- **WHAT THE TASK ASKS**:
Take the records below and print them verbatim up to and including the line that carries "14.10, 16.98, 15.81, 9.78 us |".

- **DATA PROVIDED**:
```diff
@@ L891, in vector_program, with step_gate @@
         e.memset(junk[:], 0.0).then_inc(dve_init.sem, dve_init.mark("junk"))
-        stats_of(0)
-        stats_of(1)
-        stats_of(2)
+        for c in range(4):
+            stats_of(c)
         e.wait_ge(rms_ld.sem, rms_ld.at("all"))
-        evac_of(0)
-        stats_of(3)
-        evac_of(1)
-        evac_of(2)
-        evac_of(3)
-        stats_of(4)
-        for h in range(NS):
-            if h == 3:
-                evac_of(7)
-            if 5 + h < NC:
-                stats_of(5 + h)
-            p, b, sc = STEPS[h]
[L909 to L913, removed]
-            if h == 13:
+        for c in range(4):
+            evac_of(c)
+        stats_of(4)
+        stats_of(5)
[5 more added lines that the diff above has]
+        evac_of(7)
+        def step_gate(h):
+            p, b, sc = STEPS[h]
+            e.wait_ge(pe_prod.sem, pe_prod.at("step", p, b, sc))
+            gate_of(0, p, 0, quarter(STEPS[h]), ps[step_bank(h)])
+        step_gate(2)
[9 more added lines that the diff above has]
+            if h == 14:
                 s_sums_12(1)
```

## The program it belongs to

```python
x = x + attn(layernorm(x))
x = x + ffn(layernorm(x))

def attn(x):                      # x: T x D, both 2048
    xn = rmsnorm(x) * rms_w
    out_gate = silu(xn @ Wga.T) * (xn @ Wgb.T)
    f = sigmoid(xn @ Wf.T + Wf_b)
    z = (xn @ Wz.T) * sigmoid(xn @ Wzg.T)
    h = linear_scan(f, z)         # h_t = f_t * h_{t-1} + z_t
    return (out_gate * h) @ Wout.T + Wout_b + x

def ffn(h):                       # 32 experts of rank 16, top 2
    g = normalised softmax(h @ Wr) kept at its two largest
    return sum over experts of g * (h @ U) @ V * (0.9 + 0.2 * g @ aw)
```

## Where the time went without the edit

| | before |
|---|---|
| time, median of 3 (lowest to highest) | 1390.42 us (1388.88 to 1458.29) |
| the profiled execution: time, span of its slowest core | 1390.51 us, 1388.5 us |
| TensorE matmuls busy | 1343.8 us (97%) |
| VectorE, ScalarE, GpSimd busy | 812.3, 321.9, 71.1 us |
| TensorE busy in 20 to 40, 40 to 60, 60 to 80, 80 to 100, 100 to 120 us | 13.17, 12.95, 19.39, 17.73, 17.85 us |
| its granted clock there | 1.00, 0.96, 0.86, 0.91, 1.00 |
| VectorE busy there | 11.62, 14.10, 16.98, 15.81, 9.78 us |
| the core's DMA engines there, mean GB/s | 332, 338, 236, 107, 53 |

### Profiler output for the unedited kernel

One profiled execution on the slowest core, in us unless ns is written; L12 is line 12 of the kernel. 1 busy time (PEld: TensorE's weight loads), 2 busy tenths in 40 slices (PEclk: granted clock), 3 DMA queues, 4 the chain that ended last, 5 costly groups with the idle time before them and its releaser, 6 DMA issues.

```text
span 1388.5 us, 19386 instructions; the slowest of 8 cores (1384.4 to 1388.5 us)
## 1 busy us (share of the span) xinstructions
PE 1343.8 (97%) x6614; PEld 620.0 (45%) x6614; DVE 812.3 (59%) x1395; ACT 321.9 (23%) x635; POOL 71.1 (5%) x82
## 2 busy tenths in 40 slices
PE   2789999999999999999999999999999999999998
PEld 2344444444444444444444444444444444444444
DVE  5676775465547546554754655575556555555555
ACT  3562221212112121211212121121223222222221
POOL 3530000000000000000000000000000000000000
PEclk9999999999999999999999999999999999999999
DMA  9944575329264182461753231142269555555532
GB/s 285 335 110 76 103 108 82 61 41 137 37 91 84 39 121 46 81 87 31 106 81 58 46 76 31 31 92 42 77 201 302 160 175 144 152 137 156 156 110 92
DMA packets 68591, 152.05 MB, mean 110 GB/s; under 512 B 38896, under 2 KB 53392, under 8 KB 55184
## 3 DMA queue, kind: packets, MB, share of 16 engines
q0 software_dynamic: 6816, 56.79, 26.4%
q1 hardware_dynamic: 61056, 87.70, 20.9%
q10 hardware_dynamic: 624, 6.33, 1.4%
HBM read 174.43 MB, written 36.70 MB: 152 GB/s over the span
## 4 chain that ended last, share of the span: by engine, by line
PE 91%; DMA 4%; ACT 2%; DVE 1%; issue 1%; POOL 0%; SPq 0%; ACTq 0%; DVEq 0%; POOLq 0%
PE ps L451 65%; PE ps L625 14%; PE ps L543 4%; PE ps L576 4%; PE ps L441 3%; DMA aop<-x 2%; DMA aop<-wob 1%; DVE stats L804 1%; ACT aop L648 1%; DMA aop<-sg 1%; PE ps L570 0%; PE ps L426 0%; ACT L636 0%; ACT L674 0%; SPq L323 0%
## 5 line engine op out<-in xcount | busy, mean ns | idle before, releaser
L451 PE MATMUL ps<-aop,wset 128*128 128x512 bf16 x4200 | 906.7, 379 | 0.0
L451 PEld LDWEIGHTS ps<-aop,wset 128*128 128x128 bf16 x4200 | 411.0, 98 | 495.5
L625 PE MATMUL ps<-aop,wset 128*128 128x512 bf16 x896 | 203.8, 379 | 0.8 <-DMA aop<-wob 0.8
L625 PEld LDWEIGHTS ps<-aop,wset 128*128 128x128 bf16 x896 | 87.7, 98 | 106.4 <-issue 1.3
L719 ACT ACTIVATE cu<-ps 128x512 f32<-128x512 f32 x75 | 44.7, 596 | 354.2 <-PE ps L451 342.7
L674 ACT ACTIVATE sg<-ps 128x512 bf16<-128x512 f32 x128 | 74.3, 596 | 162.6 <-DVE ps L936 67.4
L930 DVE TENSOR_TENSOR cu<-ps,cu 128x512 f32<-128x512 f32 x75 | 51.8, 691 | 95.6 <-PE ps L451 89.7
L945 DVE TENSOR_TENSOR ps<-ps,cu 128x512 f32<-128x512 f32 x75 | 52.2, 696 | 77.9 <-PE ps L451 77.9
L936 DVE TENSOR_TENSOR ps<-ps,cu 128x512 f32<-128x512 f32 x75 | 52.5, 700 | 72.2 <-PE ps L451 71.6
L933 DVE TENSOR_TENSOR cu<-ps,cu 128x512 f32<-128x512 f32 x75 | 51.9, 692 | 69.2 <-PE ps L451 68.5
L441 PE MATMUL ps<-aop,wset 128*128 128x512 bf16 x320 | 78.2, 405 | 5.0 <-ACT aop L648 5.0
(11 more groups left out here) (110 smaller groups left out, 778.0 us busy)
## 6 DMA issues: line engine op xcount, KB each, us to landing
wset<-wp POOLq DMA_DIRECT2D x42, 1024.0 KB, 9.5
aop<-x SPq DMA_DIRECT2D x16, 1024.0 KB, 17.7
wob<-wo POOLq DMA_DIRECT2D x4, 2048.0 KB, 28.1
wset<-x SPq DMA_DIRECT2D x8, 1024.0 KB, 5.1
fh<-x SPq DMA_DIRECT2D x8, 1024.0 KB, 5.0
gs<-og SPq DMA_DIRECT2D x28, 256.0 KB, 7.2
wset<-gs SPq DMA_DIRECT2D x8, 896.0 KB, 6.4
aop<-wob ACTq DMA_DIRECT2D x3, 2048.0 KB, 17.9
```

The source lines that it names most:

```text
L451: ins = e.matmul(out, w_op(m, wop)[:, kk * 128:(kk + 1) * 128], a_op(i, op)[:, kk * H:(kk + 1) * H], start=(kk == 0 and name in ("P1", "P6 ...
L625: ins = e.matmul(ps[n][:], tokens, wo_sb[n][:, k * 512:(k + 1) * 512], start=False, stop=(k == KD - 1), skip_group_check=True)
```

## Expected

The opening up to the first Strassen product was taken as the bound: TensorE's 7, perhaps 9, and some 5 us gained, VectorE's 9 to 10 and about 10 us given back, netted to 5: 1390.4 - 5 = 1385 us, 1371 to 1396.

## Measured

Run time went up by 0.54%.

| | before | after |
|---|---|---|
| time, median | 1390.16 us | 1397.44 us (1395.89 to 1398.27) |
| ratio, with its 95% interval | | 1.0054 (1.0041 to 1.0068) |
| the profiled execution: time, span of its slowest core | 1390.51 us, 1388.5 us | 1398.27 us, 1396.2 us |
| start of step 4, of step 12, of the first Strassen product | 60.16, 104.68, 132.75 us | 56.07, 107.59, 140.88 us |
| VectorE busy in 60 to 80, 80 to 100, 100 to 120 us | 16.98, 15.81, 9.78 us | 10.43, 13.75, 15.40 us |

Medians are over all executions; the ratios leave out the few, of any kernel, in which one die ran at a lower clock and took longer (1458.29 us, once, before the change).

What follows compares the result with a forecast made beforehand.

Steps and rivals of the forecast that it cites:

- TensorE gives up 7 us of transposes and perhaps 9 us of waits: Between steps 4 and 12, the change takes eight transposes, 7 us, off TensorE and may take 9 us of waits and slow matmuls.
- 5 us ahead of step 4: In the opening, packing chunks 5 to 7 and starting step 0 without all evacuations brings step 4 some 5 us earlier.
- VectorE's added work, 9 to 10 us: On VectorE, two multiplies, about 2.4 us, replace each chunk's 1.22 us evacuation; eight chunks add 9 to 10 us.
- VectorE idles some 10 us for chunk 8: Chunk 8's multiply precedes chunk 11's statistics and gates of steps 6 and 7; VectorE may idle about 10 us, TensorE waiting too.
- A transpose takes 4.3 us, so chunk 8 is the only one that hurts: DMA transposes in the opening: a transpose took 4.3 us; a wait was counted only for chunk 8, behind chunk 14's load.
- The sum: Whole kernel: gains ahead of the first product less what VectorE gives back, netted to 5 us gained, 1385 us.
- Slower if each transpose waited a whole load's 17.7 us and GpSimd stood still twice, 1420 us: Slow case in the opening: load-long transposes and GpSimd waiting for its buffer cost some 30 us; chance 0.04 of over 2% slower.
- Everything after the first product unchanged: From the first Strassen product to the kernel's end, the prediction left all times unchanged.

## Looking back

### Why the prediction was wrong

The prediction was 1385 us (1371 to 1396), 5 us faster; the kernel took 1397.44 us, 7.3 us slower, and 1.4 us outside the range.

- **ANSWER TO THE PROBLEM**:
```diff
@@ L891, in vector_program, with step_gate @@
         e.memset(junk[:], 0.0).then_inc(dve_init.sem, dve_init.mark("junk"))
-        stats_of(0)
-        stats_of(1)
-        stats_of(2)
+        for c in range(4):
+            stats_of(c)
         e.wait_ge(rms_ld.sem, rms_ld.at("all"))
-        evac_of(0)
-        stats_of(3)
-        evac_of(1)
-        evac_of(2)
-        evac_of(3)
-        stats_of(4)
-        for h in range(NS):
-            if h == 3:
-                evac_of(7)
-            if 5 + h < NC:
-                stats_of(5 + h)
-            p, b, sc = STEPS[h]
[L909 to L913, removed]
-            if h == 13:
+        for c in range(4):
+            evac_of(c)
+        stats_of(4)
+        stats_of(5)
[5 more added lines that the diff above has]
+        evac_of(7)
+        def step_gate(h):
+            p, b, sc = STEPS[h]
+            e.wait_ge(pe_prod.sem, pe_prod.at("step", p, b, sc))
+            gate_of(0, p, 0, quarter(STEPS[h]), ps[step_bank(h)])
+        step_gate(2)
[9 more added lines that the diff above has]
+            if h == 14:
                 s_sums_12(1)
```

## The program it belongs to

```python
x = x + attn(layernorm(x))
x = x + ffn(layernorm(x))

def attn(x):                      # x: T x D, both 2048
    xn = rmsnorm(x) * rms_w
    out_gate = silu(xn @ Wga.T) * (xn @ Wgb.T)
    f = sigmoid(xn @ Wf.T + Wf_b)
    z = (xn @ Wz.T) * sigmoid(xn @ Wzg.T)
    h = linear_scan(f, z)         # h_t = f_t * h_{t-1} + z_t
    return (out_gate * h) @ Wout.T + Wout_b + x

def ffn(h):                       # 32 experts of rank 16, top 2
    g = normalised softmax(h @ Wr) kept at its two largest
    return sum over experts of g * (h @ U) @ V * (0.9 + 0.2 * g @ aw)
```

## Where the time went without the edit

| | before |
|---|---|
| time, median of 3 (lowest to highest) | 1390.42 us (1388.88 to 1458.29) |
| the profiled execution: time, span of its slowest core | 1390.51 us, 1388.5 us |
| TensorE matmuls busy | 1343.8 us (97%) |
| VectorE, ScalarE, GpSimd busy | 812.3, 321.9, 71.1 us |
| TensorE busy in 20 to 40, 40 to 60, 60 to 80, 80 to 100, 100 to 120 us | 13.17, 12.95, 19.39, 17.73, 17.85 us |
| its granted clock there | 1.00, 0.96, 0.86, 0.91, 1.00 |
| VectorE busy there | 11.62, 14.10, 16.98, 15.81, 9.78 us |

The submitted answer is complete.